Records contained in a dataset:
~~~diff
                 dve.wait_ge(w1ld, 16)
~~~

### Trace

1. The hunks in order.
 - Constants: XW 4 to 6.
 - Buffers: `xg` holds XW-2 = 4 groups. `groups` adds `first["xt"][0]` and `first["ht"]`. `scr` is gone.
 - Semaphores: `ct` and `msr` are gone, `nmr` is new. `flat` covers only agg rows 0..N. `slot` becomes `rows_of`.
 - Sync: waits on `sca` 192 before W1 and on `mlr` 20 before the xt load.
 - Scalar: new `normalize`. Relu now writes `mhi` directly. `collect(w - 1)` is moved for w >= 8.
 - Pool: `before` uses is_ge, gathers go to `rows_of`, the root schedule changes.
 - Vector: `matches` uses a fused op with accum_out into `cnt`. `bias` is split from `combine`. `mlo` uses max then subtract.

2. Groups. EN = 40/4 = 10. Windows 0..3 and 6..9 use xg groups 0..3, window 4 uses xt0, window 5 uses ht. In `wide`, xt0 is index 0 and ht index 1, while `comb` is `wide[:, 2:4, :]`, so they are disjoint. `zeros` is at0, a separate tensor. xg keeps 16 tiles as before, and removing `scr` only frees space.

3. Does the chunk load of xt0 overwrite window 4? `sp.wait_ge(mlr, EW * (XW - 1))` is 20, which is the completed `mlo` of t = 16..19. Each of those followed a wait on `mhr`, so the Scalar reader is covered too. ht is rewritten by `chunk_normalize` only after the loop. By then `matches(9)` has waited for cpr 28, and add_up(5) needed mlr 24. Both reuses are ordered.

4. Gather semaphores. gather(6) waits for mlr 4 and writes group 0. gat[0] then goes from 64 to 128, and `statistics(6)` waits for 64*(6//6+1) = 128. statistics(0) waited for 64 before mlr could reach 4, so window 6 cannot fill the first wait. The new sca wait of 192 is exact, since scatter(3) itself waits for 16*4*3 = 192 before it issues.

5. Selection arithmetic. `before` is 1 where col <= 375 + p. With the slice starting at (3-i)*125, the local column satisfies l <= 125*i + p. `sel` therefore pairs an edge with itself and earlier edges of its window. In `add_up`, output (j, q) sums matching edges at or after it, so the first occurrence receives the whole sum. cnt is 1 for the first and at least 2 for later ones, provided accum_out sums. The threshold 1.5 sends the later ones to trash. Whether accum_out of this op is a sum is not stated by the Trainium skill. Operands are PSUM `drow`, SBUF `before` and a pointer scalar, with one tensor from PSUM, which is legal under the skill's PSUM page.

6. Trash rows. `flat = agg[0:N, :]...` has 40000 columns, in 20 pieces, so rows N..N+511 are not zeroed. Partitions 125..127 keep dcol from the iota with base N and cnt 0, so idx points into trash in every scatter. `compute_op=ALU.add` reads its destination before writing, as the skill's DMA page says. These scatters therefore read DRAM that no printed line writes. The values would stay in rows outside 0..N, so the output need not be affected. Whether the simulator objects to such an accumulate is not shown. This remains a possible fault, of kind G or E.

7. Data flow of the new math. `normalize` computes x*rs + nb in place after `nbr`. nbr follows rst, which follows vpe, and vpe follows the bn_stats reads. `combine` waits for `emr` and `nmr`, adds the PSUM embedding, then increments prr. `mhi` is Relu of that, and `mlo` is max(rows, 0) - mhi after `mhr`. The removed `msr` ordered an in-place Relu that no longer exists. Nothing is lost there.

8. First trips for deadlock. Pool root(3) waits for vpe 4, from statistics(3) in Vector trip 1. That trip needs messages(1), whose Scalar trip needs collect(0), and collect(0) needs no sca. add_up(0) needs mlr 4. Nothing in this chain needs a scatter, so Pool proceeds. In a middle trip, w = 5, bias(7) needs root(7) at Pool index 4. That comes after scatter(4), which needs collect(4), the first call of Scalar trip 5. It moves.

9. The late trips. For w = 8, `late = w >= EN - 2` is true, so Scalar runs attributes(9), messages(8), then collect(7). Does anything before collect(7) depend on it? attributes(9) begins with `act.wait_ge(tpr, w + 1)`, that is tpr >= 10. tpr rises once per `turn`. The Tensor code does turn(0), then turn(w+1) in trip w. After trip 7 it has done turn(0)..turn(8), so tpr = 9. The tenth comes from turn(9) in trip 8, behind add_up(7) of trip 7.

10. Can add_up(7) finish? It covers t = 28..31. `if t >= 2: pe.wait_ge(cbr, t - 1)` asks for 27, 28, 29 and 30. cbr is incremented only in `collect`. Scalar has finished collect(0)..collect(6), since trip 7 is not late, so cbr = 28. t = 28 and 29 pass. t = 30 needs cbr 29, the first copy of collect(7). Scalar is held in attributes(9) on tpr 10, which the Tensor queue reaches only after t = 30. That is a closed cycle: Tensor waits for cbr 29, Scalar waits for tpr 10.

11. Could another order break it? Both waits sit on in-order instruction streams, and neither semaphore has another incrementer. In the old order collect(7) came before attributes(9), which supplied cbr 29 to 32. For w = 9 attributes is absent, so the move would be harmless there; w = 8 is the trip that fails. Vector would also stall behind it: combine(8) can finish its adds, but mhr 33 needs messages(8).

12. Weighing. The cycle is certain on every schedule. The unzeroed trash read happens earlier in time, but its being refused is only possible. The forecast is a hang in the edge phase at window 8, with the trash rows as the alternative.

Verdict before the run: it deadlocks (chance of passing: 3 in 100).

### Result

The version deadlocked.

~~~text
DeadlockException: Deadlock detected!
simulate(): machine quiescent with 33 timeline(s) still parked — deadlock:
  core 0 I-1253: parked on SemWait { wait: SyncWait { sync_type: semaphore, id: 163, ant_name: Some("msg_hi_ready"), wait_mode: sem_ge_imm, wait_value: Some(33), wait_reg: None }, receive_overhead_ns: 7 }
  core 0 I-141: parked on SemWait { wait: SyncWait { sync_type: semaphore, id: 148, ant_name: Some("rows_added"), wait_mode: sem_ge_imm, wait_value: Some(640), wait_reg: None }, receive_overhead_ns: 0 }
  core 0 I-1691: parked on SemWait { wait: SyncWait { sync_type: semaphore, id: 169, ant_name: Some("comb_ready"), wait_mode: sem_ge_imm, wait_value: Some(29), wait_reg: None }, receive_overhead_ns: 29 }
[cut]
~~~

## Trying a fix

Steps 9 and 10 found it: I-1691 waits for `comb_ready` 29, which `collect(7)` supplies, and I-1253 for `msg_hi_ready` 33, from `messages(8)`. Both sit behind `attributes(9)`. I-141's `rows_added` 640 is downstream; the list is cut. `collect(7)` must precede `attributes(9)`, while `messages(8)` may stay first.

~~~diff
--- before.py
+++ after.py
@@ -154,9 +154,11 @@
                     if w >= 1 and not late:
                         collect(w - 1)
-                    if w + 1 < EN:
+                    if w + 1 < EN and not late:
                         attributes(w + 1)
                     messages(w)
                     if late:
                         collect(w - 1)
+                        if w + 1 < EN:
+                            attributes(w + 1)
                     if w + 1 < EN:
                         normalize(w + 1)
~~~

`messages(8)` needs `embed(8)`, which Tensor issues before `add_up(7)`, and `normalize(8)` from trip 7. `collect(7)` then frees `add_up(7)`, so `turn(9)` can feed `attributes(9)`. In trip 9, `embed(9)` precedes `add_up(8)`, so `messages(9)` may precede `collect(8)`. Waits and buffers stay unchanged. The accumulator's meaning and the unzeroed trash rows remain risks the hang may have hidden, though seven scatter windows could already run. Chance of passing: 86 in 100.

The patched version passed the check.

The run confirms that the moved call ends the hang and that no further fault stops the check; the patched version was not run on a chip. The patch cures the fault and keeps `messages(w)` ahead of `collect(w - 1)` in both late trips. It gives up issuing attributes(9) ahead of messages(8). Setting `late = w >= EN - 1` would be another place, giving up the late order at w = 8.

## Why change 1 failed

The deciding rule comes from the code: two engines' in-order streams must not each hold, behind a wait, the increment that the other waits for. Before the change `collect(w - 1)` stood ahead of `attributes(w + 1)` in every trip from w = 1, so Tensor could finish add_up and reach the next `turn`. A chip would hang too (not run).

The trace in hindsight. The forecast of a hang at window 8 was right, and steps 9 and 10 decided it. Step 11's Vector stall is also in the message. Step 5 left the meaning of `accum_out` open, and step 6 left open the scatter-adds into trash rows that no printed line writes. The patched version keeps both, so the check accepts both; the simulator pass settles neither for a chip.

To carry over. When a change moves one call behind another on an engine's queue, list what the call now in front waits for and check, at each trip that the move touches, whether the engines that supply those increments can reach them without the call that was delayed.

--- Work to be completed ---
Wherever the line holding "covers only agg" falls in the entries above, copy exactly from it through the line holding "2. Groups. EN", inclusive, and add nothing.

--- Your solution ---
 - Semaphores: `ct` and `msr` are gone, `nmr` is new. `flat` covers only agg rows 0..N. `slot` becomes `rows_of`.
 - Sync: waits on `sca` 192 before W1 and on `mlr` 20 before the xt load.
 - Scalar: new `normalize`. Relu now writes `mhi` directly. `collect(w - 1)` is moved for w >= 8.
 - Pool: `before` uses is_ge, gathers go to `rows_of`, the root schedule changes.
 - Vector: `matches` uses a fused op with accum_out into `cnt`. `bias` is split from `combine`. `mlo` uses max then subtract.

2. Groups. EN = 40/4 = 10. Windows 0..3 and 6..9 use xg groups 0..3, window 4 uses xt0, window 5 uses ht. In `wide`, xt0 is index 0 and ht index 1, while `comb` is `wide[:, 2:4, :]`, so they are disjoint. `zeros` is at0, a separate tensor. xg keeps 16 tiles as before, and removing `scr` only frees space.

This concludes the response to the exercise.